The data:
________________

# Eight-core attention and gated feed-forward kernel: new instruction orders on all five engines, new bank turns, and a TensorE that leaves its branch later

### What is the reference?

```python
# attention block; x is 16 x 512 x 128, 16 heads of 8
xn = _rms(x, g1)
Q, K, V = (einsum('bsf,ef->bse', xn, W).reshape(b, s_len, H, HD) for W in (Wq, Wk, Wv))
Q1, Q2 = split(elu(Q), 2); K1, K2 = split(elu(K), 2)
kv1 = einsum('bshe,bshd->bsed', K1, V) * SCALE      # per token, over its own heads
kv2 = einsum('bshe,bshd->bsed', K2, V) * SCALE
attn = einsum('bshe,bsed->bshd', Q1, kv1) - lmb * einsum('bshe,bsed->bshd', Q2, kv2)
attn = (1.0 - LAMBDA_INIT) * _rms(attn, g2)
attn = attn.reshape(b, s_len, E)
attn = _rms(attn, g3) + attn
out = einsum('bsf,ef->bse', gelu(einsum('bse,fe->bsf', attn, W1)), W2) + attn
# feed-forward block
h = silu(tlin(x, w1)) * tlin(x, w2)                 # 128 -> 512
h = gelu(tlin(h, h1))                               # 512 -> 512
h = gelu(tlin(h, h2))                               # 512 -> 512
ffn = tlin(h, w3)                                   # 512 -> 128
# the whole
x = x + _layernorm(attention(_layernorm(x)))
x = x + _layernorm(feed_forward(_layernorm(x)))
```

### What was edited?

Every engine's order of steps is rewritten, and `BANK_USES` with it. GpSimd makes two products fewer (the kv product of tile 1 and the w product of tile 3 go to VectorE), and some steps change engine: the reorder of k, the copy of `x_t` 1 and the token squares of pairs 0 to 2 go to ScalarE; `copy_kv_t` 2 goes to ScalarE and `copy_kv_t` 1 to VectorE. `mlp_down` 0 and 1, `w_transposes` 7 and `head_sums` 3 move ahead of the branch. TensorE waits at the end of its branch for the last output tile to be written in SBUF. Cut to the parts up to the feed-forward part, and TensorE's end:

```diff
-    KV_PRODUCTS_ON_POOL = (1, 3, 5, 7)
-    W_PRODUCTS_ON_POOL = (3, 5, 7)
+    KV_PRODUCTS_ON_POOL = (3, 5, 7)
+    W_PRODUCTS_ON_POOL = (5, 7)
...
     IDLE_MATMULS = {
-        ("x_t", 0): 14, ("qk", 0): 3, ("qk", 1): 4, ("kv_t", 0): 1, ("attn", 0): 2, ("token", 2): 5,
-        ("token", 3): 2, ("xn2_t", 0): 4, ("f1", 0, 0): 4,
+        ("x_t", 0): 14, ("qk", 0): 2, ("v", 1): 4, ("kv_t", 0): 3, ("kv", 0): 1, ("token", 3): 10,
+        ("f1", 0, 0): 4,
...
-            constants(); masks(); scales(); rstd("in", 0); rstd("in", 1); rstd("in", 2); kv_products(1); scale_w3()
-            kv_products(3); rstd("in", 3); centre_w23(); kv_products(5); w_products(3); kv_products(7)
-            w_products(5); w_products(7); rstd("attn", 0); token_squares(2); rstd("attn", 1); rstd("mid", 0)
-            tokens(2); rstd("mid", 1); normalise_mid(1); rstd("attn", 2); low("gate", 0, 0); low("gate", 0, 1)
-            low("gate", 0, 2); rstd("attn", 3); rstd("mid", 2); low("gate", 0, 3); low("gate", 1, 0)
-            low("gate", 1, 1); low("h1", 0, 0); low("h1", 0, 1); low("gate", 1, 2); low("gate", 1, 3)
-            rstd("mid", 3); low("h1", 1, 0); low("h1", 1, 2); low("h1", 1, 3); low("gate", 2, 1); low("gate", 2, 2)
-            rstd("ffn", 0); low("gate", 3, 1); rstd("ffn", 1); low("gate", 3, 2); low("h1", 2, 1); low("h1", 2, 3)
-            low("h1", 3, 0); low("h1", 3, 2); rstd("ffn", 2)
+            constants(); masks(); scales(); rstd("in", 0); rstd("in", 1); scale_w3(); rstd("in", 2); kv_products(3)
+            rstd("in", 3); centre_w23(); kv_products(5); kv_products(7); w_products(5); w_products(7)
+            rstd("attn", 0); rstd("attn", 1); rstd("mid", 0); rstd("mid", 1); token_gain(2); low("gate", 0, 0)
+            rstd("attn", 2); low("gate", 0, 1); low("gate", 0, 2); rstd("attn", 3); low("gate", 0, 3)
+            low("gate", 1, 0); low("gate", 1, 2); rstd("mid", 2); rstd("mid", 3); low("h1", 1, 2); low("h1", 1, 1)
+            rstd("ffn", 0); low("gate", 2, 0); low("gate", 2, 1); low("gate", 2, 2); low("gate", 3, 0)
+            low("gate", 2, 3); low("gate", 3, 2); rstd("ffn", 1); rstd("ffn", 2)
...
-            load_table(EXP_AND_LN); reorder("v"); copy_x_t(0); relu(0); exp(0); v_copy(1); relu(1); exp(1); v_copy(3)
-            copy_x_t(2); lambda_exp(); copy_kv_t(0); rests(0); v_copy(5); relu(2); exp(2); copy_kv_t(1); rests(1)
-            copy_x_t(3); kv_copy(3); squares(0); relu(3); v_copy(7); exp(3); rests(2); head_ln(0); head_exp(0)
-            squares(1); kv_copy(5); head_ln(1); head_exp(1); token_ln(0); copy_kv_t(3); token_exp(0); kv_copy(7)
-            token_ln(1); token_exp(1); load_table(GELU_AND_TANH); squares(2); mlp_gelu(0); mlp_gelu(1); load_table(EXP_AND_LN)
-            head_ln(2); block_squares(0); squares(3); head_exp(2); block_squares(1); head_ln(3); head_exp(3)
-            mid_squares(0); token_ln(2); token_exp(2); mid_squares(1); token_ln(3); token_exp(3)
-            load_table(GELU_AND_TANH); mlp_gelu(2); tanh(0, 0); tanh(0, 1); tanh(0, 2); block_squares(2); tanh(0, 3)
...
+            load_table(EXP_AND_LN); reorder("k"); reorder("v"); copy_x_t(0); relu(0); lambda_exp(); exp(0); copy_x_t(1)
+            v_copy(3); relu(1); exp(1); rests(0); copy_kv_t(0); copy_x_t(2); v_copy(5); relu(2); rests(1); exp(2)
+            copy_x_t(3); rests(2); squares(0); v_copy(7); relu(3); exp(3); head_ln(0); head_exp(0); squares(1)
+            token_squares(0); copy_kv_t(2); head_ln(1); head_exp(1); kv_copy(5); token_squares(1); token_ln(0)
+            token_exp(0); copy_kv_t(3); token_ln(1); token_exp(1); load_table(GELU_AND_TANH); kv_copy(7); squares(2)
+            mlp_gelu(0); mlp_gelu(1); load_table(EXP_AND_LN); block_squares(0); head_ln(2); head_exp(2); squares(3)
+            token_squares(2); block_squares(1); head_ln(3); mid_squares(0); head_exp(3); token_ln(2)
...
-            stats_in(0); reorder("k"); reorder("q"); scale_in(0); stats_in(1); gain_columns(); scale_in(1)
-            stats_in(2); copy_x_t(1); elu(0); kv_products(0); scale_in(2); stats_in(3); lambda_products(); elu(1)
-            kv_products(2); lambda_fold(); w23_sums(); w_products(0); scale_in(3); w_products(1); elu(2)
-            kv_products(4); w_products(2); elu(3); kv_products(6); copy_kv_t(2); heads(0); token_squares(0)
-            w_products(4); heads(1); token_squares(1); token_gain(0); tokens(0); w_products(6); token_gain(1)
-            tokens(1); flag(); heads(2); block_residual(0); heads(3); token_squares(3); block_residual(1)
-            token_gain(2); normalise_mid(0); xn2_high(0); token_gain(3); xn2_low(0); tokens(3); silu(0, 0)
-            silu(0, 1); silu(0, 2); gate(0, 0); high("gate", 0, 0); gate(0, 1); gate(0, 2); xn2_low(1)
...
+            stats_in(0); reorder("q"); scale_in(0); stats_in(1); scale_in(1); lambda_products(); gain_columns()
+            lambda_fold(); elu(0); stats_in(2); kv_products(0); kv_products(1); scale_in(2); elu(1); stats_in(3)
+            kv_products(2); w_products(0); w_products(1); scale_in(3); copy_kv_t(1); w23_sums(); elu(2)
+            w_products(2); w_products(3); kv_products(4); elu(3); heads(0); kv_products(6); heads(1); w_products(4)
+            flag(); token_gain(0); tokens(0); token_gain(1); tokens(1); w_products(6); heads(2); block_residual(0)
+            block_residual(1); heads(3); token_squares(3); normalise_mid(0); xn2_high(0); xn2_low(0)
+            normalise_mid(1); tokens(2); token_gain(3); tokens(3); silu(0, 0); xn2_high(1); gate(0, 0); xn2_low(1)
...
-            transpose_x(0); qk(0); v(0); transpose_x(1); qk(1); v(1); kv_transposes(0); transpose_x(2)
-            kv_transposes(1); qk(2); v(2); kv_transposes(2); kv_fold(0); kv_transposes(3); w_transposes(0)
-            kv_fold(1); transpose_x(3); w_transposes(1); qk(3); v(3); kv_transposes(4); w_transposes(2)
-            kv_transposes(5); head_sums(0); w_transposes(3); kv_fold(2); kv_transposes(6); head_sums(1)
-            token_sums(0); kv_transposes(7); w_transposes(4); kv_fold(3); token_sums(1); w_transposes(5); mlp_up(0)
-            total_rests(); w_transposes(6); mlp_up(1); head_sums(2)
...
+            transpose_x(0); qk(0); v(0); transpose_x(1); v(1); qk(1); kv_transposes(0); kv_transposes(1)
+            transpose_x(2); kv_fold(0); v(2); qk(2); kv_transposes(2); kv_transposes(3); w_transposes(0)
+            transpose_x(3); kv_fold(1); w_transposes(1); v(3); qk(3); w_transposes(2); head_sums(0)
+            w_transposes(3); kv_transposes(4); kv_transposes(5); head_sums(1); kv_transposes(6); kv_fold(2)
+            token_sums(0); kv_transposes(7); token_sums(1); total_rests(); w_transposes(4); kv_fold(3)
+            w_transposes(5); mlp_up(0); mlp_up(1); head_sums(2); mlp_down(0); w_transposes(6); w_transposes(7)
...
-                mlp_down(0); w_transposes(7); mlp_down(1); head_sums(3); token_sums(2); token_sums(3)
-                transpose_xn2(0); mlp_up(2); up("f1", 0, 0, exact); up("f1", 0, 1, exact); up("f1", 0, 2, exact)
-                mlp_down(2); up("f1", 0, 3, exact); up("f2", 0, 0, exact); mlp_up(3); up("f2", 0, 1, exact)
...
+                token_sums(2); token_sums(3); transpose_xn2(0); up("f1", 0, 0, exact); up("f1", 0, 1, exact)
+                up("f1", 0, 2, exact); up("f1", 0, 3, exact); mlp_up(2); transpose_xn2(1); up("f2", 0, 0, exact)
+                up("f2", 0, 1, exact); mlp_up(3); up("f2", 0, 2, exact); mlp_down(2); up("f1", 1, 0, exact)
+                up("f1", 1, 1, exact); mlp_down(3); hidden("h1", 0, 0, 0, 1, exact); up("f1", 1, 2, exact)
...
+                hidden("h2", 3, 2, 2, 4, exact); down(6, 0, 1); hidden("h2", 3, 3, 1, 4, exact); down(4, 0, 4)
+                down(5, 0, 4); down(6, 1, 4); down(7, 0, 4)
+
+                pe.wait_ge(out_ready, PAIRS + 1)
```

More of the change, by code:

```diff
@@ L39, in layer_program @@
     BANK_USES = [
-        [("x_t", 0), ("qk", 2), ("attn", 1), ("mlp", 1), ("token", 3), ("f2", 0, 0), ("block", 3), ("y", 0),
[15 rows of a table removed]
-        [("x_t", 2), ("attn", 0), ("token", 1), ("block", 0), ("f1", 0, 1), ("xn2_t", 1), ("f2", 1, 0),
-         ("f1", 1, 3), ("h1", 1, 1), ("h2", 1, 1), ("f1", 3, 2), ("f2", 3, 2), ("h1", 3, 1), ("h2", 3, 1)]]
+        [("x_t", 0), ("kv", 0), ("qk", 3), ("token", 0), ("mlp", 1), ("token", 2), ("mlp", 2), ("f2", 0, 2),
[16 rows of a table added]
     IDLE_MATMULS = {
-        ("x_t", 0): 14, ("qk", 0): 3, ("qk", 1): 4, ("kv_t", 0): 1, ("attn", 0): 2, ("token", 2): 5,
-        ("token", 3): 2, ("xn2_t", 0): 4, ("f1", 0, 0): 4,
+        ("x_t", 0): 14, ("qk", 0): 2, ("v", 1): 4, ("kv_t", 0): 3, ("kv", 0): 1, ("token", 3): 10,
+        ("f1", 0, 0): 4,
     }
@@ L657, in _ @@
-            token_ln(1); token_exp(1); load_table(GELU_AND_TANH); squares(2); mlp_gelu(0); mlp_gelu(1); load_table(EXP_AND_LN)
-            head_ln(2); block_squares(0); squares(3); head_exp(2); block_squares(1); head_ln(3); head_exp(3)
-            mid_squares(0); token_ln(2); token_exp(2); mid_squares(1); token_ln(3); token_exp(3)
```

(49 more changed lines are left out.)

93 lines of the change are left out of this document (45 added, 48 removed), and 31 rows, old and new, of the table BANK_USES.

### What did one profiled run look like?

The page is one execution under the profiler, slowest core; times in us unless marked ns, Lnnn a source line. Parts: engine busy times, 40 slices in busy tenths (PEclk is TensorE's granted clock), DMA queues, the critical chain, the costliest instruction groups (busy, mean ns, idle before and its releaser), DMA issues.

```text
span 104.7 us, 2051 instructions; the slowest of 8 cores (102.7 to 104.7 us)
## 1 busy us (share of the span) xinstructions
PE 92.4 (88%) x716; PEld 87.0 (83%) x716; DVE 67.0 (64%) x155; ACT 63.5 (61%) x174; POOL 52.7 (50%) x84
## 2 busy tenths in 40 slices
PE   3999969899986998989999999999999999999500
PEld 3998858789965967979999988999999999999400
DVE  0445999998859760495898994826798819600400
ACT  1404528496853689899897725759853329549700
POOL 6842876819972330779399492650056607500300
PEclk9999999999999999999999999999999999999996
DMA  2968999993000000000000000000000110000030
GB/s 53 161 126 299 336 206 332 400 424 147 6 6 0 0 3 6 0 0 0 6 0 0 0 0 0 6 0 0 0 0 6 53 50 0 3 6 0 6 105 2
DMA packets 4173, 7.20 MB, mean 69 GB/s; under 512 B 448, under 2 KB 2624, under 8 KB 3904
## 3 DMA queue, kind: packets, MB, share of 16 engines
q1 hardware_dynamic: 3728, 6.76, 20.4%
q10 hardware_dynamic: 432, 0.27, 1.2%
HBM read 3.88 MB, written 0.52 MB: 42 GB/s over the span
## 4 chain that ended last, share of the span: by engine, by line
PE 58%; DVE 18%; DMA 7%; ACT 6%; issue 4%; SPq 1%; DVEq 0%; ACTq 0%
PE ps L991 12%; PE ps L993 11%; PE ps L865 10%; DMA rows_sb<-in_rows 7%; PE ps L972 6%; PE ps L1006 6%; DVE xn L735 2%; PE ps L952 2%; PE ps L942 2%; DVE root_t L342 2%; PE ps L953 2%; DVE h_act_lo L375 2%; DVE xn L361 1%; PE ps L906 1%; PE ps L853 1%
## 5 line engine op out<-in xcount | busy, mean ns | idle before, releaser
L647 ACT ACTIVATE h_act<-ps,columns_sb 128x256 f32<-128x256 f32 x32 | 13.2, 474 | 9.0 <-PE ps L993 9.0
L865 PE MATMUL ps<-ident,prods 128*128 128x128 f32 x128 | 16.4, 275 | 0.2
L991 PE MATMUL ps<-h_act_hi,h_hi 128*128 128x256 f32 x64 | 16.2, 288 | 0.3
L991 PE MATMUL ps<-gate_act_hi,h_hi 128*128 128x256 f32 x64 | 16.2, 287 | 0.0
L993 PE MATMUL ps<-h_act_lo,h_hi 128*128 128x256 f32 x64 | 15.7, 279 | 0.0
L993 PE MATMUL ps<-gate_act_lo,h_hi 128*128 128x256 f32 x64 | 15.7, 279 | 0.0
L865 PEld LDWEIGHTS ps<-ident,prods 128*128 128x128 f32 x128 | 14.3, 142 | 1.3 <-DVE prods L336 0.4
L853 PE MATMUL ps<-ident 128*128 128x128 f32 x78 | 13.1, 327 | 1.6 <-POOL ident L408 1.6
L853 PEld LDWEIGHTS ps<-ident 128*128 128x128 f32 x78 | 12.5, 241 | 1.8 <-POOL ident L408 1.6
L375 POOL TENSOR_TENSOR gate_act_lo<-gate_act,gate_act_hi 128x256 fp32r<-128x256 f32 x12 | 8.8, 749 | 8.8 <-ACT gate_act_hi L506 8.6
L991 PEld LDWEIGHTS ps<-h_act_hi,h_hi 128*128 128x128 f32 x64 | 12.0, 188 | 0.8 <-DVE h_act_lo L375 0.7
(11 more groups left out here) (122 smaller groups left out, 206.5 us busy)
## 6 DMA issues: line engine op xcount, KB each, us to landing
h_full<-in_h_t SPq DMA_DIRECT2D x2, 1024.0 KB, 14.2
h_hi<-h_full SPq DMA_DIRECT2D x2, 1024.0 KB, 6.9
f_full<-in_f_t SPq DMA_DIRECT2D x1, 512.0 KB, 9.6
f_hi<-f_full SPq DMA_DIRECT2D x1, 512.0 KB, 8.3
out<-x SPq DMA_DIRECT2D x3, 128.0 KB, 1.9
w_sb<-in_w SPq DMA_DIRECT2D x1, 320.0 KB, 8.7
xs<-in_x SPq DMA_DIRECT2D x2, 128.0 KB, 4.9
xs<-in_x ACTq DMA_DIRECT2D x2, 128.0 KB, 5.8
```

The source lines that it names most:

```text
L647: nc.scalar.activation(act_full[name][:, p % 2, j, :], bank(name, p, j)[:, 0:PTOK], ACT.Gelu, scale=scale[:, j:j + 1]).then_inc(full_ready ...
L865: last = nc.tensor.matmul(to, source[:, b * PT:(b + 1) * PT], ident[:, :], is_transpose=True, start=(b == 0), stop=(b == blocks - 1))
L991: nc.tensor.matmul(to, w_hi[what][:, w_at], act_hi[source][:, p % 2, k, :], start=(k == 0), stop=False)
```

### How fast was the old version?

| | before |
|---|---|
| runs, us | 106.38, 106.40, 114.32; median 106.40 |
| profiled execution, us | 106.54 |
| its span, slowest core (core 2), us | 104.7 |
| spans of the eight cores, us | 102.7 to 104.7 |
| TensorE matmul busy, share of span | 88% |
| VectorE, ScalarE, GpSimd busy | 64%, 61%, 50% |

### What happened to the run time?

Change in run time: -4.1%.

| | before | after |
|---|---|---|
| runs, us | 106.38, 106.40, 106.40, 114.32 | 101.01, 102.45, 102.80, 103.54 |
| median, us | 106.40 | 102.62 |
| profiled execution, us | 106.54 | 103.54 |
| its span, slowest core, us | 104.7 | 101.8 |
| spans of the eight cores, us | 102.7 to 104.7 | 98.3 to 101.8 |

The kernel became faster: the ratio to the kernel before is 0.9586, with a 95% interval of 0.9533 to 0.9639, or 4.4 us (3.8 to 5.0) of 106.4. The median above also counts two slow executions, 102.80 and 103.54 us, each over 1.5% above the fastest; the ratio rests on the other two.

________________

The task: The answer must be every line from the records above that contains the word "lines", copied out.

Output for this exercise:
(49 more changed lines are left out.)
93 lines of the change are left out of this document (45 added, 48 removed), and 31 rows, old and new, of the table BANK_USES.
The source lines that it names most:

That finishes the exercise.